2019.6.1 13:35

星稜・奥川が公式戦復帰登板、最速150キロで6回2安打無失点

星稜・奥川が公式戦復帰登板、最速150キロで6回2安打無失点

春季北信越大会・砺波工戦で登板した星稜・奥川恭伸投手(3年)(撮影・須藤佳裕)

春季北信越大会・砺波工戦で登板した星稜・奥川恭伸投手(3年)(撮影・須藤佳裕)【拡大】

 高校野球の春季北信越大会1回戦が1日、富山市民球場で行われ、星稜(石川1位)は砺波工(富山3位)に6-0で勝利した。今秋のドラフト1位指名候補・奥川恭伸投手(3年)は「8番・投手」で出場し、6回2安打無失点。無四球で69球を投げた。

 「立ち上がりは公式戦独特の緊張感で体が体が固まっていたところがありましたけど、回を重ねるごとに体の力も抜けてきてバランスよく投げることができた。次の試合からは立ち上がりからそれができるように心がけていきたいです」

 4月中旬の練習試合以降、右肩に軽度の張りを感じていたことで大事を取って今春の石川県予選、計5試合での登板はなく、北越との練習試合(5月25日)で実戦復帰を果たしたばかり。公式戦での登板は3月28日の選抜2回戦・習志野(千葉)戦以来というなかで、1-0と接戦で試合が展開される四回にこの日最速となる150キロをマークした。コンディションが整ってきたことで「球場の雰囲気を変えられるし、それ(150キロ超)を観に来てくれている人もいる」と力を込めて投げ込んだ。

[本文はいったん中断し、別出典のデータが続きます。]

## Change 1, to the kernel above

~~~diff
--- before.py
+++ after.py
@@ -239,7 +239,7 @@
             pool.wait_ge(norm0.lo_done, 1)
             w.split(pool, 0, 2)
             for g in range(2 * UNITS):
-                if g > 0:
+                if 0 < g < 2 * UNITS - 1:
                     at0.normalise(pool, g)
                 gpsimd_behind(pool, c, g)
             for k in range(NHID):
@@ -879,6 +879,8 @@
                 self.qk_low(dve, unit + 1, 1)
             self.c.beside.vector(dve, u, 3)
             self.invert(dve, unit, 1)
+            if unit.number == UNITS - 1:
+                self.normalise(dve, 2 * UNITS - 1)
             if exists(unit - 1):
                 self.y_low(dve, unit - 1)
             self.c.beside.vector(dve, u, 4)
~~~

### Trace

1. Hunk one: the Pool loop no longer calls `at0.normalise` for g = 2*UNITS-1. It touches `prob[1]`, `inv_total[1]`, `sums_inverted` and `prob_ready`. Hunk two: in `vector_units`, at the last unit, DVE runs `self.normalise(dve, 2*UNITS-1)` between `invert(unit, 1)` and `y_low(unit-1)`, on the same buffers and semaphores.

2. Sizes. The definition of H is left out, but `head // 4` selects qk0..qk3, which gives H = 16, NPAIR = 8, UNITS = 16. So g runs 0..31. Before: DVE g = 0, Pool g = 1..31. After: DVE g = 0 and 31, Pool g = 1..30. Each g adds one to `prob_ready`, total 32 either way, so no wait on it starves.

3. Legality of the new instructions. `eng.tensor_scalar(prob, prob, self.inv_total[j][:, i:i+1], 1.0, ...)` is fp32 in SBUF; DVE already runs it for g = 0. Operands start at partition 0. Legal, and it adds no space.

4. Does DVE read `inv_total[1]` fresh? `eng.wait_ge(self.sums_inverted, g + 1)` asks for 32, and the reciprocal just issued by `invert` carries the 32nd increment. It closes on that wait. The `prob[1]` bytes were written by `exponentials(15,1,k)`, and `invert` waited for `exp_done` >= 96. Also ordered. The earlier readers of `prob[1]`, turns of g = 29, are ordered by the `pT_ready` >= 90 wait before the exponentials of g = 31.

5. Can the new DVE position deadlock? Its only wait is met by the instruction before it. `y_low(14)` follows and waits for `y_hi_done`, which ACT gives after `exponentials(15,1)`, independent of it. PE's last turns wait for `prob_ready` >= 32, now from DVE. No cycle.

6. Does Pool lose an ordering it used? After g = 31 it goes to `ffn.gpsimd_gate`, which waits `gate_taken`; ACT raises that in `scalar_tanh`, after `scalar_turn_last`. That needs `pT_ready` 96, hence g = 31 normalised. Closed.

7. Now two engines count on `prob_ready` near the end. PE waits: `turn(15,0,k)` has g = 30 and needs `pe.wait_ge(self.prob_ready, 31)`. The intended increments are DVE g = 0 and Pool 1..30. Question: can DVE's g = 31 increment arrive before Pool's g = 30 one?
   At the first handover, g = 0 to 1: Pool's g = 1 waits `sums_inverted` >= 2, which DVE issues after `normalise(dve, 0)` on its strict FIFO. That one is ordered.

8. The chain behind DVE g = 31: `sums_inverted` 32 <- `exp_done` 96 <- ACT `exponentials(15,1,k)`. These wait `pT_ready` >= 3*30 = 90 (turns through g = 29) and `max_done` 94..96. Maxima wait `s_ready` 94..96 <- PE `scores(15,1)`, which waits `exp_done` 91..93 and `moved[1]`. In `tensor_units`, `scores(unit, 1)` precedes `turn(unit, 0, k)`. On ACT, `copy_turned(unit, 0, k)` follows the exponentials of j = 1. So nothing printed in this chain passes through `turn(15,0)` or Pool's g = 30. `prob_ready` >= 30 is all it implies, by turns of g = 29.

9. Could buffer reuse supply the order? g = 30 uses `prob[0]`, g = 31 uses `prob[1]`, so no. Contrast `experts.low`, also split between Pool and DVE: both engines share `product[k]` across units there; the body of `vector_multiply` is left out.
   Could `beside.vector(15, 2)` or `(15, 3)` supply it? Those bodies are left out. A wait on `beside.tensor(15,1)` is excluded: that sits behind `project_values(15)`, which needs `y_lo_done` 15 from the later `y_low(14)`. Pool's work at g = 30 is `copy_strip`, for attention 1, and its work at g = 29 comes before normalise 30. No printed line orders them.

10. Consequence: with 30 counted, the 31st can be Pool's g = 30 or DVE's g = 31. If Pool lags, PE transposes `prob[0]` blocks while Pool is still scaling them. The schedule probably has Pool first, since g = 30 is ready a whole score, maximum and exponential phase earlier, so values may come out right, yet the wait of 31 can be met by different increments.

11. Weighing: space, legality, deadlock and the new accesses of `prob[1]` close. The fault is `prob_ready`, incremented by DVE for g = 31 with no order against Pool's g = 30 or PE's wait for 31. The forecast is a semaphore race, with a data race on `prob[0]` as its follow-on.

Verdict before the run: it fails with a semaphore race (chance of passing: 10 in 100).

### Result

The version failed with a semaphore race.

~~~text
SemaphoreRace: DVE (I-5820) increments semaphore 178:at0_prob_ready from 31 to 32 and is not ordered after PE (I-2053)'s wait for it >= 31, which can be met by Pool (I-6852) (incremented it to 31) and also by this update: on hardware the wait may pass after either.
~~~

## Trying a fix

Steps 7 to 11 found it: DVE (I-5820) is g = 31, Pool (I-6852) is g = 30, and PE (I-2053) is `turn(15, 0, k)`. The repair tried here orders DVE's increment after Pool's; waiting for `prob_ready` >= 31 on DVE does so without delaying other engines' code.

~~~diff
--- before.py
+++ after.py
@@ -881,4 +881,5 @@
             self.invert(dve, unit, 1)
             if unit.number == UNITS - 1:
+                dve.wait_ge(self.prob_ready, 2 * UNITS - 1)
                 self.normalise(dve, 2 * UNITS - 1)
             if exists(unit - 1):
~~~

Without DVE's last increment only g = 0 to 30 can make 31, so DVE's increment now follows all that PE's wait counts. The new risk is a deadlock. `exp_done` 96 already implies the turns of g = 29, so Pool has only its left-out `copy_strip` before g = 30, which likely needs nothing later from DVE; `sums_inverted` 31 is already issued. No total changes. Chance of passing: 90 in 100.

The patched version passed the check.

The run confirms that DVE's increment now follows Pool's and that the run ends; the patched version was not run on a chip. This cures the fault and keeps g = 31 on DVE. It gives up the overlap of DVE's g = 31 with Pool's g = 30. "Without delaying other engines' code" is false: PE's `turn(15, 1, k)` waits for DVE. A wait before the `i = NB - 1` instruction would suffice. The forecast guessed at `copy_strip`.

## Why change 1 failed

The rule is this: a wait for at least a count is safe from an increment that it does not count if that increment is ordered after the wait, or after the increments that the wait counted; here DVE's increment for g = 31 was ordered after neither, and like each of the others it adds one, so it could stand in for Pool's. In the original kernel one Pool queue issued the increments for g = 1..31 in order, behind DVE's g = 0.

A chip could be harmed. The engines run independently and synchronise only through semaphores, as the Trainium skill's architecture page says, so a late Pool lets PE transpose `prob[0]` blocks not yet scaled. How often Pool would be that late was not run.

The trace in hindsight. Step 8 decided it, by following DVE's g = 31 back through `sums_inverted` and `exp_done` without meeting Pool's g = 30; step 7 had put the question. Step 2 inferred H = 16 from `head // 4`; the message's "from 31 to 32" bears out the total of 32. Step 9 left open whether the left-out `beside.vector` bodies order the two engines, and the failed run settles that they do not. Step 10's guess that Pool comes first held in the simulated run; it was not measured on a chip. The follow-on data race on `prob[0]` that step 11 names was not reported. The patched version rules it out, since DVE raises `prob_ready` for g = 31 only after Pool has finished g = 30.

 とはいえ、今回は久々の公式戦のマウンド。1点を争う攻防の中で予定よりも1イニング多く投げることとなったが、普段よりもチェンジアップの割合を増やし、全体的には7~8割の力加減で投球して相手打線を抑えた。

 ネット裏には11球団のスカウトが詰めかけ、阪神・筒井和也スカウトは「試しながら投げている感じはありますが、ランナーが出たときには力を入れたりクイックを使ったりもできている。少しずつ状態も上がっていくと思います」と好投をよろこんだ。

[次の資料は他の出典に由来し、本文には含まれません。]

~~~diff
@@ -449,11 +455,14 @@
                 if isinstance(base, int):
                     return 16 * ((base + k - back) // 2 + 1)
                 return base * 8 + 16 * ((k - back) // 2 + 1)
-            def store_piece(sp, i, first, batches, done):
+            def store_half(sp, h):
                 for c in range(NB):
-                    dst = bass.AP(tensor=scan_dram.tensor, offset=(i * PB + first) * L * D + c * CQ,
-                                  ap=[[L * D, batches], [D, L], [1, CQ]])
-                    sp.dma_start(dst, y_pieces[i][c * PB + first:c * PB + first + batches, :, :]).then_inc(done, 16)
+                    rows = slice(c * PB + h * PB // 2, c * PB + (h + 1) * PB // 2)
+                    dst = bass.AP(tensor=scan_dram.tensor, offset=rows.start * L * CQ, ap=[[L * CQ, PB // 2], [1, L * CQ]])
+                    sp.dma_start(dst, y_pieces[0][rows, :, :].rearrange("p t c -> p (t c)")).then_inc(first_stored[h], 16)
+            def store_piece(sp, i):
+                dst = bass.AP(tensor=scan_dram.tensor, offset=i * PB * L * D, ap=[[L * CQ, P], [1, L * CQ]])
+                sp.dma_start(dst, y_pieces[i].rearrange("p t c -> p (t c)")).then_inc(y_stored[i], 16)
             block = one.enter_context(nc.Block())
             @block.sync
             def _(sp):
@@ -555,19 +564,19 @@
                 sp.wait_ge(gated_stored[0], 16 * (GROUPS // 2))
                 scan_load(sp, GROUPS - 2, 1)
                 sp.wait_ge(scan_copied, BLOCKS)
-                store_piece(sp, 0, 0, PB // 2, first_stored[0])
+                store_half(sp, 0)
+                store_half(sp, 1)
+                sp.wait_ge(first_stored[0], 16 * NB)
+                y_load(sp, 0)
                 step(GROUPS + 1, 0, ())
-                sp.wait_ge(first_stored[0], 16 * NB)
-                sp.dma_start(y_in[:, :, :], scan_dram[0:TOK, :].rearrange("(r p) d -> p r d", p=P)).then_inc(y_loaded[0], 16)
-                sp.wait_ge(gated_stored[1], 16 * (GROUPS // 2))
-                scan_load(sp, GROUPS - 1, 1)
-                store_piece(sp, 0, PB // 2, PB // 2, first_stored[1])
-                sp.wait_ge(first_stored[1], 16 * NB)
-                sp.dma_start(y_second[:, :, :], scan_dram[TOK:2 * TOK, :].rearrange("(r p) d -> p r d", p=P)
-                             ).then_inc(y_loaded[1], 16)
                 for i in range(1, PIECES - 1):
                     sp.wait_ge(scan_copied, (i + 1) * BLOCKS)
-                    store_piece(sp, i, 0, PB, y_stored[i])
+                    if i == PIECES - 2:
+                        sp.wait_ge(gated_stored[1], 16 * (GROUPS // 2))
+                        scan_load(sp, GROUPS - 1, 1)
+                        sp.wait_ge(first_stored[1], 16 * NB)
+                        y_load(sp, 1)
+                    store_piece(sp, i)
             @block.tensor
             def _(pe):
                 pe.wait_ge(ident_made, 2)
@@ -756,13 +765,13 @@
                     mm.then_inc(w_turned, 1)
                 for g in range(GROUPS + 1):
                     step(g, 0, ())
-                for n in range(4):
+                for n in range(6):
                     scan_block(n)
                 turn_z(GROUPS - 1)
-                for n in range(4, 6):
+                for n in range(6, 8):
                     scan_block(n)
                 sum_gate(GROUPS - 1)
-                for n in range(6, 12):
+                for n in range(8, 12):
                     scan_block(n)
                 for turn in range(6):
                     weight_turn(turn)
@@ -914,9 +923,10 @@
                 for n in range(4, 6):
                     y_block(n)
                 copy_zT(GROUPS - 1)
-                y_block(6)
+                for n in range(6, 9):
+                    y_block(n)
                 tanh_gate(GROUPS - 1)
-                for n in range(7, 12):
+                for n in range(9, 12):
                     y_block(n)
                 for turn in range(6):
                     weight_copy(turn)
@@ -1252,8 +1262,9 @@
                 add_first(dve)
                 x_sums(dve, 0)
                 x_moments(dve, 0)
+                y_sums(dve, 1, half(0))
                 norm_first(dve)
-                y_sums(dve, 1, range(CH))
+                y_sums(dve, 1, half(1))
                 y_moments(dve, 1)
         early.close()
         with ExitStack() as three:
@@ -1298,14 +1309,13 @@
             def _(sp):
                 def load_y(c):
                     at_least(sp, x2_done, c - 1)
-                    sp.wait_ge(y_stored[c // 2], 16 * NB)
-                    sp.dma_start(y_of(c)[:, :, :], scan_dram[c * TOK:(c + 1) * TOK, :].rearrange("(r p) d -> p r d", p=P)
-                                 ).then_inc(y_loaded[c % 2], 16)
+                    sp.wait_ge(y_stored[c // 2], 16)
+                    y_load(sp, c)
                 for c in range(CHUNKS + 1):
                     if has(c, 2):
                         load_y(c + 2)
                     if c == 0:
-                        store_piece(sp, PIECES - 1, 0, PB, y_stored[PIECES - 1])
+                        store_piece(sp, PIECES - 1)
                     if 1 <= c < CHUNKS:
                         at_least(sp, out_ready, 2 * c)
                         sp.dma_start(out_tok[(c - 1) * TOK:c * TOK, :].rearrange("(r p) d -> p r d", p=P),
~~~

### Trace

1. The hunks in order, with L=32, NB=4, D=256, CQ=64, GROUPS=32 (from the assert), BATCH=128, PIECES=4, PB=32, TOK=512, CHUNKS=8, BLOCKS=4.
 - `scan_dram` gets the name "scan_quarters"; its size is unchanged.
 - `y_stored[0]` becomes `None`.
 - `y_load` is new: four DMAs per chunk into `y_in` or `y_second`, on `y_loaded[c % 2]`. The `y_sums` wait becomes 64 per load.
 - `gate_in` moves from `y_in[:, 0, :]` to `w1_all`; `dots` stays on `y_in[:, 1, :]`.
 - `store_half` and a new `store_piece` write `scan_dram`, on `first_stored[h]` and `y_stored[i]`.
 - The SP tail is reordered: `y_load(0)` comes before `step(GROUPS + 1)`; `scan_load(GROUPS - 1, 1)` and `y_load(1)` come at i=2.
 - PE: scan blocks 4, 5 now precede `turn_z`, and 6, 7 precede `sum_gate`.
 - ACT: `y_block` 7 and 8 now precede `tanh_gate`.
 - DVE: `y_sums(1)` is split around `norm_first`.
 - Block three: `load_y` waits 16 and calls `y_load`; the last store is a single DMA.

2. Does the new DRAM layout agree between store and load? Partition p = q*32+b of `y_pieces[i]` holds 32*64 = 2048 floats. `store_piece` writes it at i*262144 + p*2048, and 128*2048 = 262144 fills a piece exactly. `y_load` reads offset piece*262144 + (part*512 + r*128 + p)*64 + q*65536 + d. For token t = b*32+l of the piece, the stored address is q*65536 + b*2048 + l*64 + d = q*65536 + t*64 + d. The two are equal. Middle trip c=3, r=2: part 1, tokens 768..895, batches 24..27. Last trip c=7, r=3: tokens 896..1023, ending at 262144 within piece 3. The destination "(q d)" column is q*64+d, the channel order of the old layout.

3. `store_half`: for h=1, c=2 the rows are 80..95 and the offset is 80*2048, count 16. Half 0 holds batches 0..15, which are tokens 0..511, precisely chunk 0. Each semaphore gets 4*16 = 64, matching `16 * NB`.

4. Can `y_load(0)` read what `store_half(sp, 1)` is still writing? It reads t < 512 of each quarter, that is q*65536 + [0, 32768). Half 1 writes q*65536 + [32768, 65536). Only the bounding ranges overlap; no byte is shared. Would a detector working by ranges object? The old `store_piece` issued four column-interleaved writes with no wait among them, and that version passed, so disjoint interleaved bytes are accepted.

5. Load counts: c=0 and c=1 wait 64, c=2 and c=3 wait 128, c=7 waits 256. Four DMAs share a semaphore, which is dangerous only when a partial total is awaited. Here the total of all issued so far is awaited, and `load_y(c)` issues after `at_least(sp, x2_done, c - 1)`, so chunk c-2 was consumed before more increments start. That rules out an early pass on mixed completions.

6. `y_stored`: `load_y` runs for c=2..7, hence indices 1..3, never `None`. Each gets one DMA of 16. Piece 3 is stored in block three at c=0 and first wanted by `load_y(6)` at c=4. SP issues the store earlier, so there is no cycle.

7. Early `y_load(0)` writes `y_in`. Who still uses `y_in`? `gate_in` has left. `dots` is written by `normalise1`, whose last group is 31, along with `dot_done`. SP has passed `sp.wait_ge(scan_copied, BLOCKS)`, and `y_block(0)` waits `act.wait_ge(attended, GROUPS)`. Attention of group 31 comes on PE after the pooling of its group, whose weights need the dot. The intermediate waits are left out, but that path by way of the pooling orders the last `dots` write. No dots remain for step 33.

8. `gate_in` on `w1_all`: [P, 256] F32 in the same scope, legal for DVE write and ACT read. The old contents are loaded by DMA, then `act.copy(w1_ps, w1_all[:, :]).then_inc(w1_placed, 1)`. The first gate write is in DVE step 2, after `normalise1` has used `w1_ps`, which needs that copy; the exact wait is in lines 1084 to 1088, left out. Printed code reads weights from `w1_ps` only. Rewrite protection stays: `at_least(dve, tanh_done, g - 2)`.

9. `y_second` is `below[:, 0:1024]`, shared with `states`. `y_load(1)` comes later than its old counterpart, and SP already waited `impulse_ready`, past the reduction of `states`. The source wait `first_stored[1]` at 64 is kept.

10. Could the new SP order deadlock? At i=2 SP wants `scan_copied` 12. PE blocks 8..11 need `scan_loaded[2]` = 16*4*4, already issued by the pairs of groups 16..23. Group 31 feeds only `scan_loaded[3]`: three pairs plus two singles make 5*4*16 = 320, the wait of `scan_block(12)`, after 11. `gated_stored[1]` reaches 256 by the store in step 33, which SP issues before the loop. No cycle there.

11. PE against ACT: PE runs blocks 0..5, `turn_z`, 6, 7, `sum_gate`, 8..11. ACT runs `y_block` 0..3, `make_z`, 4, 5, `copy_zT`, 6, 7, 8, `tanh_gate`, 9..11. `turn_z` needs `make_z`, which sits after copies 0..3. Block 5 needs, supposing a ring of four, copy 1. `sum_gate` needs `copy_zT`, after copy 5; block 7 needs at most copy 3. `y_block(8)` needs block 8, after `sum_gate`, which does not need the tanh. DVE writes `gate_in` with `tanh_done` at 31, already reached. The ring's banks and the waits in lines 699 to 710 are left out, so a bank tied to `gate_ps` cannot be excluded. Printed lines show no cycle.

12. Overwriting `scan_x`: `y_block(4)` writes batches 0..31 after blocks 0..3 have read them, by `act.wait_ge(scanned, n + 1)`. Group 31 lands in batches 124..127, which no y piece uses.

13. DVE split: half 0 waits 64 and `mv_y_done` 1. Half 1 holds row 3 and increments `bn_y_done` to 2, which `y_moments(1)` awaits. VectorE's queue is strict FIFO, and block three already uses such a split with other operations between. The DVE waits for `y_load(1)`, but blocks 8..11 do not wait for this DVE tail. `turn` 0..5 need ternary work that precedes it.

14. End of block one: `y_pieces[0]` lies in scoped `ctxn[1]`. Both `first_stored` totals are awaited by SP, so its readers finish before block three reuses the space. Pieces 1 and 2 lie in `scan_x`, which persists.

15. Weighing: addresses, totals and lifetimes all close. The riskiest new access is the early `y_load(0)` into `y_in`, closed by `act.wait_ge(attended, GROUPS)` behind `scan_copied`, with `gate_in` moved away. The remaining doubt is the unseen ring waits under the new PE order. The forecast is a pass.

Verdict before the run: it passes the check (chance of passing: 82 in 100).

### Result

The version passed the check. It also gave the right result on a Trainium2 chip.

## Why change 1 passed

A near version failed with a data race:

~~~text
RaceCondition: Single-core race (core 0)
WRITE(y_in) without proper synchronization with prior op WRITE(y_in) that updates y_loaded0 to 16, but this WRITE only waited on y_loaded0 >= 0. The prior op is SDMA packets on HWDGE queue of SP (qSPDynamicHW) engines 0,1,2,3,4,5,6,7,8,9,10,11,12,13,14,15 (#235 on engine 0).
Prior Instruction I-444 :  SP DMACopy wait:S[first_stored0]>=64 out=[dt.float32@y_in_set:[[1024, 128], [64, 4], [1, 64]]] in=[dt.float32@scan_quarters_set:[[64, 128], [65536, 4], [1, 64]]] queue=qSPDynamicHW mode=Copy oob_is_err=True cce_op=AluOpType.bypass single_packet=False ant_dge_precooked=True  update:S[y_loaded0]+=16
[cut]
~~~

 今大会は4日の決勝まで4連戦に日程となっている。2日には2回戦・東海大諏訪(長野1位)戦を控えるなかで「変な張りではなく筋肉痛ぐらいだったら登板はあると思う。しっかりと準備して、先発でも中継ぎでも抑えでもしっかりと投げられるようにしたい」。チームが北信越大会で春4連覇、3季連続優勝を目指すなか、エースのエンジンも温まってきた。